Compton’s work is pretty brilliant, and I’m glad to see the “B-word” applied to the work of women. However, Brody’s assumption that we can’t sustain productive trajectories nearly gave me a rage stroke. When men produce just a few great films, we call them geniuses – even when the oeuvre is uneven at best (looking at you, Terrence Malick). We write about the deliberate quality of their process. We might lament the fact that they never gave us a larger body of work, and we might inquire about what went wrong in their lives to take them away from their creative pursuits. Given the male achievement gap in education, it would probably be safe to see most one-time producers as failure-to-launch types. But I have yet to read an account of how men, as a group, just can’t get it together enough to maintain their creative careers.

It is fair to ask why so many very good women filmmakers don’t go on to long creative careers – but the answer there almost certainly lies in the sexism, racism, and other structural difficulties that they face. The ability to take time off from life to make things is a luxury for most of the world, and it is all but unattainable when access to funding, press, and distribution is behind doors barred to all but coded-as-male auteurs.

Brody is also just plain wrong about Juleen Compton, who was hardly a flash in the pan.
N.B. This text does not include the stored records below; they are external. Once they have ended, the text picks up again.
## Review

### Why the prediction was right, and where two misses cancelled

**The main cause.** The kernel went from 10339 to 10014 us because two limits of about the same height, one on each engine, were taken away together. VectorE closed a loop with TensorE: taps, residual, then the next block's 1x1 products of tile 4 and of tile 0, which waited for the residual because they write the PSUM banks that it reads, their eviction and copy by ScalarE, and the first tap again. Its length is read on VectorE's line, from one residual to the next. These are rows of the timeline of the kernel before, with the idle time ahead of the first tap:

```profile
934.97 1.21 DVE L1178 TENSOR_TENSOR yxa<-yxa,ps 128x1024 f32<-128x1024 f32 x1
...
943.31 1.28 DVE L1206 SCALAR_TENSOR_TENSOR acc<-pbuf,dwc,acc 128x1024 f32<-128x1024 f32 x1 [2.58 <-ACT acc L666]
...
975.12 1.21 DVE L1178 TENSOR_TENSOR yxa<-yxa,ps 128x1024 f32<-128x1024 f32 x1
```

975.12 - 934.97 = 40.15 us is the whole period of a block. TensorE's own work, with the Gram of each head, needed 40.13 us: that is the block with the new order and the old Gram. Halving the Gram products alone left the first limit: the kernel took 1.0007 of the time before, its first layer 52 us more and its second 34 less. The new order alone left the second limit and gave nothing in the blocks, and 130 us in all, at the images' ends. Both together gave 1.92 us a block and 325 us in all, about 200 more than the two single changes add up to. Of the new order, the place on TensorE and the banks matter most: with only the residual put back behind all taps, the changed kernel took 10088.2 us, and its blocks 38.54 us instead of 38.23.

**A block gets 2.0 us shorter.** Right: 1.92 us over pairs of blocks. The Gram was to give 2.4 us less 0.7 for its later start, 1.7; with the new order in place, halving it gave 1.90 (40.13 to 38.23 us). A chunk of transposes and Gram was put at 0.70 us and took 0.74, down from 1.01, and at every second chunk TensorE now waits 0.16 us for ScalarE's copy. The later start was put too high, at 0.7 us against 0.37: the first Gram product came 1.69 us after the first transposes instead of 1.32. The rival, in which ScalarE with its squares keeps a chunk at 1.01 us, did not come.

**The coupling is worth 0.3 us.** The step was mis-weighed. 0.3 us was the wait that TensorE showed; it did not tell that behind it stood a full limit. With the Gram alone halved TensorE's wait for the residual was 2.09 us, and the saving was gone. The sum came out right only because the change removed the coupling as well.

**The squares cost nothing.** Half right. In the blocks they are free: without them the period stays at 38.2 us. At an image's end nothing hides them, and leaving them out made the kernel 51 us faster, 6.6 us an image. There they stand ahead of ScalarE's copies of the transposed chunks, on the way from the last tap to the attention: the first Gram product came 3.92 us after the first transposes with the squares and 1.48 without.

She created not one but two well-regarded films. In fact, THE NEW YORKER REVIEW WAS BLOODY SUPPOSED TO BE ABOUT THEM, BECAUSE METROGRAPH WAS SCREENING THEM, MORE THAN FIFTY YEARS AFTER THEIR RELEASE! She also had a lengthy career in New York theater, first as an actress, and then as a director and company head. I simply don’t see how forty years of work led Brody to his “failure to sustain” thesis.

I’ll leave Brody’s misuse of the word “litany” and his histrionic writing for another day, but his lazy interpretation of Compton’s 1966 The Plastic Dome of Norma Jean is further evidence of his inability to take women’s creative work seriously. He writes about Norma Jean as a girlfriend, an innocent clairvoyant, a naïve pawn, reducing a complex narrative into dull stereotypes about women’s intuition and gullibility. He misses entirely the critiques of capitalism, gender roles, and regimes of knowledge that are embedded in the film, and why that might appeal to contemporary audiences. This is barely a review. I am not sure he’s even seen the film.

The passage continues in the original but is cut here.